The WCJ relied on the double hearsay of what applicant allegedly told his secretary because the site of the accident was closer to his home than the place where the papers were to be filed which would have been on his way to work the next day. Thus, the totality of the circumstances made the hearsay testimony more reliable than the applicant’s admittedly impaired memory. The Court commented in a footnote, “The hearsay appears to have been of the type upon which reasonable persons might rely and it was therefore properly admitted and could properly be used to support the findings.”
In another unpublished appellate decision in Laidlaw v. WCAB (1986) 51 Cal. Comp. Cases 397 (court of appeal opinion not published in official reports), the WCAB found against a lien claimant, Kaiser Permanente, in connection with employment and injury disputes because it believed that the applicant’s hearsay testimony, contained in the Kaiser records, that he was injured while working for the defendant employer, was insufficient to carry his burden of proof. Reversing, the Court of Appeal explained why it found the hearsay to be reliable in an extensive discussion of the subject. It also found that while the statement was double hearsay, each component of the hearsay fell into exceptions to the hearsay rule. The Court annulled the WCAB’s decision and remanded for further proceedings consistent with its opinion.
In a more recent panel decision in Redwine v. County of Merced, 2012 Cal. Wrk. Comp. P.D. LEXIS 311 (Appeals Board panel decision), the applicant filed a Labor Code §132a claim for unlawful discrimination. She testified that her supervisor made disparaging comments about her to the staff. No other witness confirmed this testimony and the supervisor denied it. In the Report and Recommendation on Reconsideration which was adopted by the WCAB panel, the WCJ stated: “Applicant's claim must fail for the mere fact that Applicant cannot establish, on a factual basis, that the statements were actually made.” Presumably, if the disparaging statements had been made to “the staff,” as claimed by the applicant, she should have been able to find at least one other witness to back up her story. Thus, her hearsay testimony was unreliable.

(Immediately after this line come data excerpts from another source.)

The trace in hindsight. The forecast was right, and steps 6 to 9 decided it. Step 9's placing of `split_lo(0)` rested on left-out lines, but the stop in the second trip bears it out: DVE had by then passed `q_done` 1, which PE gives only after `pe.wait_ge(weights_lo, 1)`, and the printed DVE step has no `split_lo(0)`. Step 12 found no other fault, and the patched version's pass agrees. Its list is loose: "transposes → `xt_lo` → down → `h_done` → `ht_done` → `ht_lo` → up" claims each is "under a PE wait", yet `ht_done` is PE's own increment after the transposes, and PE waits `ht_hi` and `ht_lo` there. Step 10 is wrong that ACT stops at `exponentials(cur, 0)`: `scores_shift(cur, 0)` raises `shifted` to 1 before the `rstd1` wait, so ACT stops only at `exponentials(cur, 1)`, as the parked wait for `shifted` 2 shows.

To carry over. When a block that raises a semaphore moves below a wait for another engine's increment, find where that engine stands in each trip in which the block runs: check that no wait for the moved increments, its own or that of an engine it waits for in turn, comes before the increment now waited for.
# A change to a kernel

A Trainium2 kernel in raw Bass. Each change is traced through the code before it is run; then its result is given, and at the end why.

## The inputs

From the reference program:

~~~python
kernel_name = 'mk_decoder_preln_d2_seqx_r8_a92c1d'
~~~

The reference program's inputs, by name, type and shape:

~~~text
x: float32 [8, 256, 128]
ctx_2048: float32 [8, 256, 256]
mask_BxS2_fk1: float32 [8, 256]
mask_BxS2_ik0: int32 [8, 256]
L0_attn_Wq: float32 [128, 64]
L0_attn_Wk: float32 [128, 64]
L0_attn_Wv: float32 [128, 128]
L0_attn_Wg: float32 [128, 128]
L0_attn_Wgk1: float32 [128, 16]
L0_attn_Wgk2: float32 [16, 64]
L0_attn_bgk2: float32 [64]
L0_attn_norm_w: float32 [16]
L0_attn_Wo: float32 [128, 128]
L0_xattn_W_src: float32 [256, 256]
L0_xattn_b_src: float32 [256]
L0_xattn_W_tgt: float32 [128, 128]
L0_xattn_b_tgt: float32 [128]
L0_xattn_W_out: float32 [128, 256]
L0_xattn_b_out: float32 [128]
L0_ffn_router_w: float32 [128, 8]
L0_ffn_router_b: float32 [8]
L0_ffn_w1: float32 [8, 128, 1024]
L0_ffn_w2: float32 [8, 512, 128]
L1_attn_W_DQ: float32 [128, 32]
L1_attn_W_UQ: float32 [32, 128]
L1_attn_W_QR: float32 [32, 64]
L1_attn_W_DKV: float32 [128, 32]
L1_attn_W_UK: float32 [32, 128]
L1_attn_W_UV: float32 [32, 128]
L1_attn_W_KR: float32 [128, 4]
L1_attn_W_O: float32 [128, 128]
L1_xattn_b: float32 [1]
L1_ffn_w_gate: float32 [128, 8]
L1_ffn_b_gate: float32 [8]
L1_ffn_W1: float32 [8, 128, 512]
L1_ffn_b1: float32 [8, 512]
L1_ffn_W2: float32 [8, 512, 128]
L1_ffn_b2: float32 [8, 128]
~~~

It seems clear from a reading of the case law that hearsay in workers’ compensation cases is not an indication that the WCAB blindly accepts double and triple hearsay without corroboration or reason to believe the evidence is accurate. Rather, the case law confirms that much of the proffered hearsay would be admissible under one of the statutory exceptions to the hearsay rule and in the other cases, the circumstances are such that the hearsay is reliable.

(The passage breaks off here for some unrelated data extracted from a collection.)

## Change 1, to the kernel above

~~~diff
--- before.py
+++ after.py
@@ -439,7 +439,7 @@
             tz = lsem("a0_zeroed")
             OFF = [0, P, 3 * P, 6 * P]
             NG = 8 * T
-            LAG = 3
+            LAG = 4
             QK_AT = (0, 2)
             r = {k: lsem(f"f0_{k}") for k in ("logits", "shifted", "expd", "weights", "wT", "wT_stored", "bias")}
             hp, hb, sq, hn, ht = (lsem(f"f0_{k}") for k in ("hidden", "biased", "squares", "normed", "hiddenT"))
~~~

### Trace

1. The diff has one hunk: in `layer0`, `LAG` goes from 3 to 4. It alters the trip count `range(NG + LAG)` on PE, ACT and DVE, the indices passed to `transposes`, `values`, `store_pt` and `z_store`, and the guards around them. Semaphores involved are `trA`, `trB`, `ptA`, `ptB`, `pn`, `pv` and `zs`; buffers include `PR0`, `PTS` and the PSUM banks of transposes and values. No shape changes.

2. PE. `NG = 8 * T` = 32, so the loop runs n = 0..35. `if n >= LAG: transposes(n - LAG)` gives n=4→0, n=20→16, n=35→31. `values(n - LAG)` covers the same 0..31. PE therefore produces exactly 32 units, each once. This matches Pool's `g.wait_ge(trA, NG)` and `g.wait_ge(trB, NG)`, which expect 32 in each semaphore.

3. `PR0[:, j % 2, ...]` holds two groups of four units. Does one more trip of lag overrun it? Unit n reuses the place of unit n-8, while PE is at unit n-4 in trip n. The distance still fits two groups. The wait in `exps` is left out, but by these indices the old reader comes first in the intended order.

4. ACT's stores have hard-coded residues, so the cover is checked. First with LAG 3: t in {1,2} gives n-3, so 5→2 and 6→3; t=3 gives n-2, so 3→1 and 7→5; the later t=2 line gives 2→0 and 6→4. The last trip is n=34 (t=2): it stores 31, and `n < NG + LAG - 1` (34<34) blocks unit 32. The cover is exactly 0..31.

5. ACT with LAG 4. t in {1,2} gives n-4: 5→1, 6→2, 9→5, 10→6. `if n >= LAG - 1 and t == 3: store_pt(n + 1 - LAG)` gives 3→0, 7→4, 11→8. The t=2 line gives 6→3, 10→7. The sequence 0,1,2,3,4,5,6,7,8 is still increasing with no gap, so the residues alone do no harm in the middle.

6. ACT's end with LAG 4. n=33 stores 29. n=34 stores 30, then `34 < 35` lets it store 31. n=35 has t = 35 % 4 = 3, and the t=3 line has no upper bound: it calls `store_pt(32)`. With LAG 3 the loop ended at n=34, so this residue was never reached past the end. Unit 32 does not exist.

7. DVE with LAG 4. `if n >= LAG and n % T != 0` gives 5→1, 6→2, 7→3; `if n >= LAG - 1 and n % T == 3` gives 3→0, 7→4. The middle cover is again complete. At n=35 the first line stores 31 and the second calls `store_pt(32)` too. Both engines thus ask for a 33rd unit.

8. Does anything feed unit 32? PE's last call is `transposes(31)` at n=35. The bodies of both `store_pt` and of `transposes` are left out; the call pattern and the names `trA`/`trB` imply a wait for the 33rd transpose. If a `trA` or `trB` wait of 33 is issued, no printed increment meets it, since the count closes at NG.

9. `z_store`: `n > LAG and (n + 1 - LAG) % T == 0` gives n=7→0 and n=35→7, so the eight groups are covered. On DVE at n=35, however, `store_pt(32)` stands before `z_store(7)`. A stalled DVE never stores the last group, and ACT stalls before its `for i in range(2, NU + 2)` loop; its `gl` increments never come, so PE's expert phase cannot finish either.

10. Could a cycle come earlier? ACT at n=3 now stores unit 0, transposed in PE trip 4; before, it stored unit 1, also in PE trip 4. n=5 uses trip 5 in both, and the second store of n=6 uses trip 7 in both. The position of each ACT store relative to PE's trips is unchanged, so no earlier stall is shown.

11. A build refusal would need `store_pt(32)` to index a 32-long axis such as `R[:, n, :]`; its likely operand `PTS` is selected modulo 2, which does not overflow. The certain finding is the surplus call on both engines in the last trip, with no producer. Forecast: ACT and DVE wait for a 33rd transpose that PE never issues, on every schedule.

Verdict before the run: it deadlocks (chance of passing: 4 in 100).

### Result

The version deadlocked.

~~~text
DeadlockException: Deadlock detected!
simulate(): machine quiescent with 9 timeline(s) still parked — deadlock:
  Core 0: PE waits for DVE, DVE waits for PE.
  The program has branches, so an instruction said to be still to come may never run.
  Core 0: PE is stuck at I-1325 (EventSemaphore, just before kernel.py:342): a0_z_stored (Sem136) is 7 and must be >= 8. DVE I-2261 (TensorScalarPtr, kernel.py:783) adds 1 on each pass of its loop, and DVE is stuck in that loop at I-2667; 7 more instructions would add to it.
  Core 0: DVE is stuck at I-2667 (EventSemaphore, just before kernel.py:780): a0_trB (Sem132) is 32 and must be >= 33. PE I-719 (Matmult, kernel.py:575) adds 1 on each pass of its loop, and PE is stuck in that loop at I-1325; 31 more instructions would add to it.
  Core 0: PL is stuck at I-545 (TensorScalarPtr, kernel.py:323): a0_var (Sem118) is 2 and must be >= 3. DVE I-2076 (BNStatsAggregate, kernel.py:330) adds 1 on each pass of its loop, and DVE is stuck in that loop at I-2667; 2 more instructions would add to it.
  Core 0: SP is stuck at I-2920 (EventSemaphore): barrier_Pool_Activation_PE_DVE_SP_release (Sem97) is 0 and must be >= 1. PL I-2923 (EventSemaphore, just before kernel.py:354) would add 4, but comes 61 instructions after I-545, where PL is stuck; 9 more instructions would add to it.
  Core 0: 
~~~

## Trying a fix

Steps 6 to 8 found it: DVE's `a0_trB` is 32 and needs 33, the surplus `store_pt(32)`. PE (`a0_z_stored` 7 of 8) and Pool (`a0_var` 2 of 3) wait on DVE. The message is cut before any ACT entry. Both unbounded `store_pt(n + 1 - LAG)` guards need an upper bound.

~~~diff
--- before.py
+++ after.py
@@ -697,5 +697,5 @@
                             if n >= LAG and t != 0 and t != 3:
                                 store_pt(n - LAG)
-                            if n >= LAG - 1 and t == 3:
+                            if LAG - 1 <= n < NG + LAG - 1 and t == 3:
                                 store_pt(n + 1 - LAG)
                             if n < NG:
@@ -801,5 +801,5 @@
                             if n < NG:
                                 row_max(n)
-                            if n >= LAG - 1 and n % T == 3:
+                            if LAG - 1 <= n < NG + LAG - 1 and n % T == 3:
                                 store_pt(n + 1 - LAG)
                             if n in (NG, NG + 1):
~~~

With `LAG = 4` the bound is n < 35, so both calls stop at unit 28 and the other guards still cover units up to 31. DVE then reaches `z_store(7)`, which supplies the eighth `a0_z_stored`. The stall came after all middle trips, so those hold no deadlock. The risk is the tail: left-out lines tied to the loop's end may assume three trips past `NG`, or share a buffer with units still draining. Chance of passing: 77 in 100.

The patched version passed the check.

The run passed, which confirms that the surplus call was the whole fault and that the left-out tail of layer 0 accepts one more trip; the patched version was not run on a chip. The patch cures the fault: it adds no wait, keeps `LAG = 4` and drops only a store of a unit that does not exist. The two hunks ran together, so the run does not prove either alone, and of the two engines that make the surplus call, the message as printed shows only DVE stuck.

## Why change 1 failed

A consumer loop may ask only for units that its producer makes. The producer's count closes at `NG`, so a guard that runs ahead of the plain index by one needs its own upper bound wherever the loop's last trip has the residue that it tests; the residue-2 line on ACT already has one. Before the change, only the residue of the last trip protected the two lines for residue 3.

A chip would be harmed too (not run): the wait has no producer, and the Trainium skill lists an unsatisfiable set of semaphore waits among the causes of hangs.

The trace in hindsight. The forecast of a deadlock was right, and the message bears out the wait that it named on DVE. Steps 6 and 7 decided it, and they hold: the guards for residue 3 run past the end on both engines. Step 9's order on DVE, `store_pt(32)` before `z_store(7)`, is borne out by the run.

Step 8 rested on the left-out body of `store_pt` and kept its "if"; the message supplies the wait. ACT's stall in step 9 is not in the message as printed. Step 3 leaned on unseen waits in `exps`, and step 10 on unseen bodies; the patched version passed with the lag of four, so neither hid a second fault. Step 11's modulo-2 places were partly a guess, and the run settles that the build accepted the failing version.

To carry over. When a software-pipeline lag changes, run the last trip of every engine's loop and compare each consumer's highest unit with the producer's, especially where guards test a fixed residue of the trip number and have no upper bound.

Additionally, if hearsay testimony could easily be corroborated by direct testimony and documents that shouldn’t be difficult for the party to obtain, the WCAB and the Courts are likely to view the hearsay evidence with suspicion.
PRACTICE TIP: Although hearsay evidence is not inadmissible, there are circumstances where it should not and cannot be relied upon, especially in the case of double and triple hearsay. Therefore, it may be good practice to object to unreliable hearsay testimony and documents at trial merely to point out to the WCJ that they do not constitute substantial evidence to prove any disputed fact.